23 Haziran 2013 Pazar

And No More Shall We Part



-Şimdi buradayım.

-Daha önceden neredeydin?

-?

-Şimdi burada değilsin.

-?

-Paylaşacak hiçbir şey kalmadı. Seni adam ettim Gülcan. Sen de siktin belamı. Her çektiğimi koyuyorsun sağa sola. Bana öyle bakardın. Şimdi herkese öyle bakıyorsun. Şimdi kimseyi adam etmek istemiyorum.

-Çok kötü bu.

-Bana kaç Gülcan. Sabaha kadar öpebilirim seni. Harika olabilir her şey. Neden bu hemen olamıyor? Hak ediyoruz oysa.. Balkona masa koydum. Ülkeye döndüğünde orada yemek yiyelim ve tuhaftır rakı içelim.

-Bende kalmalısın. İşler sarpa sarmaya başladı.

-Tüm pozitif duruşuna rağmen acımasız bir yanın var, bunu seviyorum.

*16 Mart 2011, Brooklyn.

8 Haziran 2013 Cumartesi

Mektup

Ayaklarımı karnında taşıyan tüm adamlara;



- Gülcan?

- Ne?

- Bak dinle, benim fena halde aklımı kaçıracağım bir kadına ihtiyacım var.
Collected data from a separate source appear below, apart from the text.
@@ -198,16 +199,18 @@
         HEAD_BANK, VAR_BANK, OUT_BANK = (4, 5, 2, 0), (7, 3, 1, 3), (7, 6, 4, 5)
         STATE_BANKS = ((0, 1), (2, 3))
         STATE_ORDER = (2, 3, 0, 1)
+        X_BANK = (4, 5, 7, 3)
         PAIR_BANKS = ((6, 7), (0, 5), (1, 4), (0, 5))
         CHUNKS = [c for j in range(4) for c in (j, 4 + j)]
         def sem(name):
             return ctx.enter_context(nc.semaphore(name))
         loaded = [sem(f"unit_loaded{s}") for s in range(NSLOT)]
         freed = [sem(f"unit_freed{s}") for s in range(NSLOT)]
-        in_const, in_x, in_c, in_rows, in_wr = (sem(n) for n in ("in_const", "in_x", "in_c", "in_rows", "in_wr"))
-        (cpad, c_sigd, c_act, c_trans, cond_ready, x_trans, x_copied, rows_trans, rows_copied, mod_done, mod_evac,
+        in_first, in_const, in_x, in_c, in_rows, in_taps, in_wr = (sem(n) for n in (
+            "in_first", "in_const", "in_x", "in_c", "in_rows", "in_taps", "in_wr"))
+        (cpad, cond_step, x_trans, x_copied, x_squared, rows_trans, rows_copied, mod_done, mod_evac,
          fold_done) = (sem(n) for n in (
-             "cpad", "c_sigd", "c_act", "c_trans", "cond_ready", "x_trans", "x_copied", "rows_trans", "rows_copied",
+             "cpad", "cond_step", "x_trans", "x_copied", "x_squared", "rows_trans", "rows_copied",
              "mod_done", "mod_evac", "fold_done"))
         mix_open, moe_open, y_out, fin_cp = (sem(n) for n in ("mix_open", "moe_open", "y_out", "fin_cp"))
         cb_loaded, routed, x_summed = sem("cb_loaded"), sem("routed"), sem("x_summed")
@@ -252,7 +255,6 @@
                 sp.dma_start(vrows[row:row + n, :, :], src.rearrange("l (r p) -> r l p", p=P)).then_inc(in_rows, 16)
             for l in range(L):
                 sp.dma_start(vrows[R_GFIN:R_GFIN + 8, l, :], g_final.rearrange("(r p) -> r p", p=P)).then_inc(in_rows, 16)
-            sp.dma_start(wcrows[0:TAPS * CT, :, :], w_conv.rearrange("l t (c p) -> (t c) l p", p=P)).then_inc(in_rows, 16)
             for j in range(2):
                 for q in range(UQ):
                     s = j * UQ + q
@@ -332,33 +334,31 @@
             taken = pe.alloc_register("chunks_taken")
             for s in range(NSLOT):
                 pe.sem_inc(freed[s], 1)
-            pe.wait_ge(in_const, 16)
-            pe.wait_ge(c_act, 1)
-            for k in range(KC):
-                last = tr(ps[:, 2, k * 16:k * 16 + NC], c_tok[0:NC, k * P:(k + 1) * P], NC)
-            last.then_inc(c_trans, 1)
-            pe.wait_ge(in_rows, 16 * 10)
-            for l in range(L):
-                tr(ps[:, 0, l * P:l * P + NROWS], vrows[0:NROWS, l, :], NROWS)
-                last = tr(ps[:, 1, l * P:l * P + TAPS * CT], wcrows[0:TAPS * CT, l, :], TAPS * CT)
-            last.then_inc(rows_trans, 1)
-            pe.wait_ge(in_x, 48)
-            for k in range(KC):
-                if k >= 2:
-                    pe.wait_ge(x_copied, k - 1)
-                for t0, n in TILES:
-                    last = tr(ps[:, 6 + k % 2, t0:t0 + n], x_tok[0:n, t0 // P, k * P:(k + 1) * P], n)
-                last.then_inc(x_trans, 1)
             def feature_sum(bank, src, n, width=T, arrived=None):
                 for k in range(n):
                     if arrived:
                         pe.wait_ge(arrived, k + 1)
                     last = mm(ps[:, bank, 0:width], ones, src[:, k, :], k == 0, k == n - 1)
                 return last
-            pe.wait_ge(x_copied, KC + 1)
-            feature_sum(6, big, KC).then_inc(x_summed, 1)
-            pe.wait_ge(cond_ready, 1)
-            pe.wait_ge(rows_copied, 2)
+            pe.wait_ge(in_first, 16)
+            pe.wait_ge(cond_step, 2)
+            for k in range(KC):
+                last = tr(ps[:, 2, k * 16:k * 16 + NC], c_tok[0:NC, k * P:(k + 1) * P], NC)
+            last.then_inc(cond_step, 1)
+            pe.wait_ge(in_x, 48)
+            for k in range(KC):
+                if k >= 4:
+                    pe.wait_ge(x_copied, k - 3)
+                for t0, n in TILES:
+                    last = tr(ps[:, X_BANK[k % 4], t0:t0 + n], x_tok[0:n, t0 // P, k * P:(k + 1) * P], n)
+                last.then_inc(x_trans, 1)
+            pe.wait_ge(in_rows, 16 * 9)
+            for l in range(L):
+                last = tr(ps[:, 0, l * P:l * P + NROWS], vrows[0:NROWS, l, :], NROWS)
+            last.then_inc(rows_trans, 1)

Anladın mı bunu?

Kaburgalarının arasında hissettiğim kadınlar can çekişiyor. Kaburgaları sürekli yer değiştiriyor. Sinirlendiğimde hep daha fazla seviyor beni. Bunu 2257. mesajında ancak fark edebildim. Yani tam olarak 1.5 yıl önce.

- Gülcan?

- Ne?

O, geceleri yatağında rahat uyuyabilen, huzurlu kadınları seviyor. Satır altlarını siyah göz kalemiyle çizen benim gibi kadınları değil. Duyduğum her acının parçası olan kadınları, yaşlandıktan sonra yaşamak istemeyen, işe yaramaz kadınları, ölü kadınları seviyor.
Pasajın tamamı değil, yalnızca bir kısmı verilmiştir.